Tag Archives: discharging dyes

Ugly fabric?

How do you describe ugly fabric? for me it’s one that is just not my cup of tea, and needs a bit of sweetening to make it easier to look at.  What about you, do you have a piece or several pieces that no longer speak to you and you don’t know what to do with them?  Have you tried to use these fabrics as “practice” pieces when trying out new tech niques with stamping, dyeing, painting, stitching, deconstructing, etc ?  then found that you like the finished piece because the background is now quite interesting?  I have on a number of occasions.

Which is why, when I read about an ugly fabric challenge, I responded straight away.

Everyone in the group would receive a piece of fabric, which the owner didn’t like or want anymore, and has 3 months to do things to this fabric – no limit to the number of techniques used but some over-dyeing (using MX dyes) to be done if the piece had not already been hand-dyed.  Only rule to be that photos and descriptions of techniques to be posted on the group’s website.

My piece arrived yesterday and at first I was delighted with what I found in the packet, then dismayed when I realised I would have to change something that is totally me and purple – so much so that my family thought I had been the dyer.

Not ugly purple fabric

After having it hang for 24 hours, I am now looking at it differently, trying to visualise what I can do to change it.  I thing I will discharge some of the deep colour first with de-colourant, but I will need to think long and hard about the design before I attempt anything – there’s no going back once started on that course.

I’ll keep you posted

 

Scarves and caterpillar quilt

A while back I acquired a number of bright turquoise scarves, large, fringed/tasselled, and 50/50 silk and cotton, lovely to feel and wear.  But I wasn’t all that keen on the colour, so decided to change it.

Original turquoise scarf

The first one I used Procion MX dyes and manipulated the scarf to have 2 colours – navy blue on one side lengthways and a bluey-green on the other half

blue, green & discharged

and then later discharged with a floral spray stencil.  The blue moved a bit far but you can see the overall effect. It is a lovely elegant evening stole.

Then last week I thought to try dyeing with beetroot – not successful.  I thought the colour might change to a sapphire or lavendar blue, but not at all, it now looks like a washed out pale green/grey  with some black streaks, not very inviting at all.

Here it is on the left in this photo where it looks more blue than it really is.

3 turquoise scarves

I have three more scarves and I think  I will dye them with procion for a more reliable and predictable result.

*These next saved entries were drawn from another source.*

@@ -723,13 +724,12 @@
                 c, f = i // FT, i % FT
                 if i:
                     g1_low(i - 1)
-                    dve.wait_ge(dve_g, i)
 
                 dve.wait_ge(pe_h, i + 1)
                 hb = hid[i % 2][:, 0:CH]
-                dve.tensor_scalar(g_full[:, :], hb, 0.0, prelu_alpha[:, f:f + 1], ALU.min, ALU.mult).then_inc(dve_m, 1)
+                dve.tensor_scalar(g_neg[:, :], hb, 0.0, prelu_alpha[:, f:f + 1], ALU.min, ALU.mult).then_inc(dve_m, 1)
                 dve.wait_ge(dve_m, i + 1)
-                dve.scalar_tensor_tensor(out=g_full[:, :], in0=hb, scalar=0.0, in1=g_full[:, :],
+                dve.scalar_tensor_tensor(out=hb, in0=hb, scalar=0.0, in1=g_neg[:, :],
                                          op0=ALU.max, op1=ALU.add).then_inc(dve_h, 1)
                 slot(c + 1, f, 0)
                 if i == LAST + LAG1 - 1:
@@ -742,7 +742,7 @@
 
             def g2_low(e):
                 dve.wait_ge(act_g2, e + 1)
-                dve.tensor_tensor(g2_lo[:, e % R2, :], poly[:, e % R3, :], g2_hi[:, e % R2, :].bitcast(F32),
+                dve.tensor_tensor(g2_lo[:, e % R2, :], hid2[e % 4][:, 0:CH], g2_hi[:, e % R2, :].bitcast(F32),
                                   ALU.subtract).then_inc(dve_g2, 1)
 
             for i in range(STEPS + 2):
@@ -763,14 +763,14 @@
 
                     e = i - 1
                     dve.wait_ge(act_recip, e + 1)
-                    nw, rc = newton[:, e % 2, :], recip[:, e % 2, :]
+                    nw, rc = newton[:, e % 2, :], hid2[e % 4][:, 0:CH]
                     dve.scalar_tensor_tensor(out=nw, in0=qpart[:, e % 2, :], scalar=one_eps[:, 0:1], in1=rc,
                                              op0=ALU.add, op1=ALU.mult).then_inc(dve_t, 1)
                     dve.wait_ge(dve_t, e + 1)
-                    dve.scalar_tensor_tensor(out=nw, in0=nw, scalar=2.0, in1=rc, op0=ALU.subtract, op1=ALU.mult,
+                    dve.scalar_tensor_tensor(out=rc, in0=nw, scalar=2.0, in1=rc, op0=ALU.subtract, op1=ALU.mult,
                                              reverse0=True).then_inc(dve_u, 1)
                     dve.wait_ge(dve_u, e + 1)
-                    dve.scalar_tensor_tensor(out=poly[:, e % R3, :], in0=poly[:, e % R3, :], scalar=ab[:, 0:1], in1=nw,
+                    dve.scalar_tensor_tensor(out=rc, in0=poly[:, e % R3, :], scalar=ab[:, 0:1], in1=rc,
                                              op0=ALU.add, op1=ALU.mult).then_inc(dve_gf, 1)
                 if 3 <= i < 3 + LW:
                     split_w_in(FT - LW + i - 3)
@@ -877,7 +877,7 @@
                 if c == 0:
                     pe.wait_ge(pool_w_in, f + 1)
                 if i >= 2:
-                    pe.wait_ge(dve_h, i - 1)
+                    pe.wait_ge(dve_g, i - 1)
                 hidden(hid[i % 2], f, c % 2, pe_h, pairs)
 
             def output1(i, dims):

Meanwhile, the caterpillar quilt has another border

The next border will I think be a narrow strip of red, before a wide 4 or 5 inch border of the same yellow fabric as the first border.  I was going to use the spotted red fabric for that border (the same design as the blue border fabric), but it is such a busy quilt, I think it needs something quieter, maybe just a single wide border of the dark plain red instead.  What do you my readers think, add a comment and let me know your thoughts on this.  Which way should I go?

Waging war on wallabies & discharging blue dyes

For the past few years we have been growing vegetables and herbs in old apple bins quite successfully. The bins are high enough to reach into the middle, so it’s easy to get at the rhubarb or chives or silverbeet leaves.  We thought we had beaten the wallabies by having everything out of their reach.  So you can guess what I thought this morning when I saw the results of last night’s feeding frenzy.

The potato crop was doing very nicely and beginning to flower until …  You’ve heard of growing potatoes under straw, but perhaps this is going a bit far.

Every plant lush enough to be draping itself over the sides of the bin had been denuded overnight.  So I built a wall of straw  leaving the plants just enough room in the middle of the bin.  Any wallaby big enough to get at the leaves now is not a wallaby, it’s a  kangaroo….

Meanwhile in the studio, I have been experimenting a bit more with discharging dye with my silk and cotton scarves with interesting results. I heard that some dyes and colours did not discharge very well, especially a particular blue Procion dye.  So the scarves I chose to work on all had some blue in the colour mix.

Blue scarf wet discharge paste

Blue scarf after discharging dye

The result even after discharging twice on this piece of silk is almost invisible.

Then I tried it on a green and lilac knitted cotton (T-shirt fabric) and blue and green woven cotton scarves.

You can see from these photos that the blue dye is quite resistant to the discharge paste, but it does give a lovely subtlety to the design.  On the last photo, the result is so subtle that it really only shows up with a flash, otherwise it is almost invisible. 

I tried discharging on some painted scarves that I wasn’t happy with, and there was no result at all with one I had painted with Genesis Liquid Radiance – a very permanent colour indeed.

There’s no problem discharging dye from red orange pink or yellow.

There’s always a good discharge on these colours.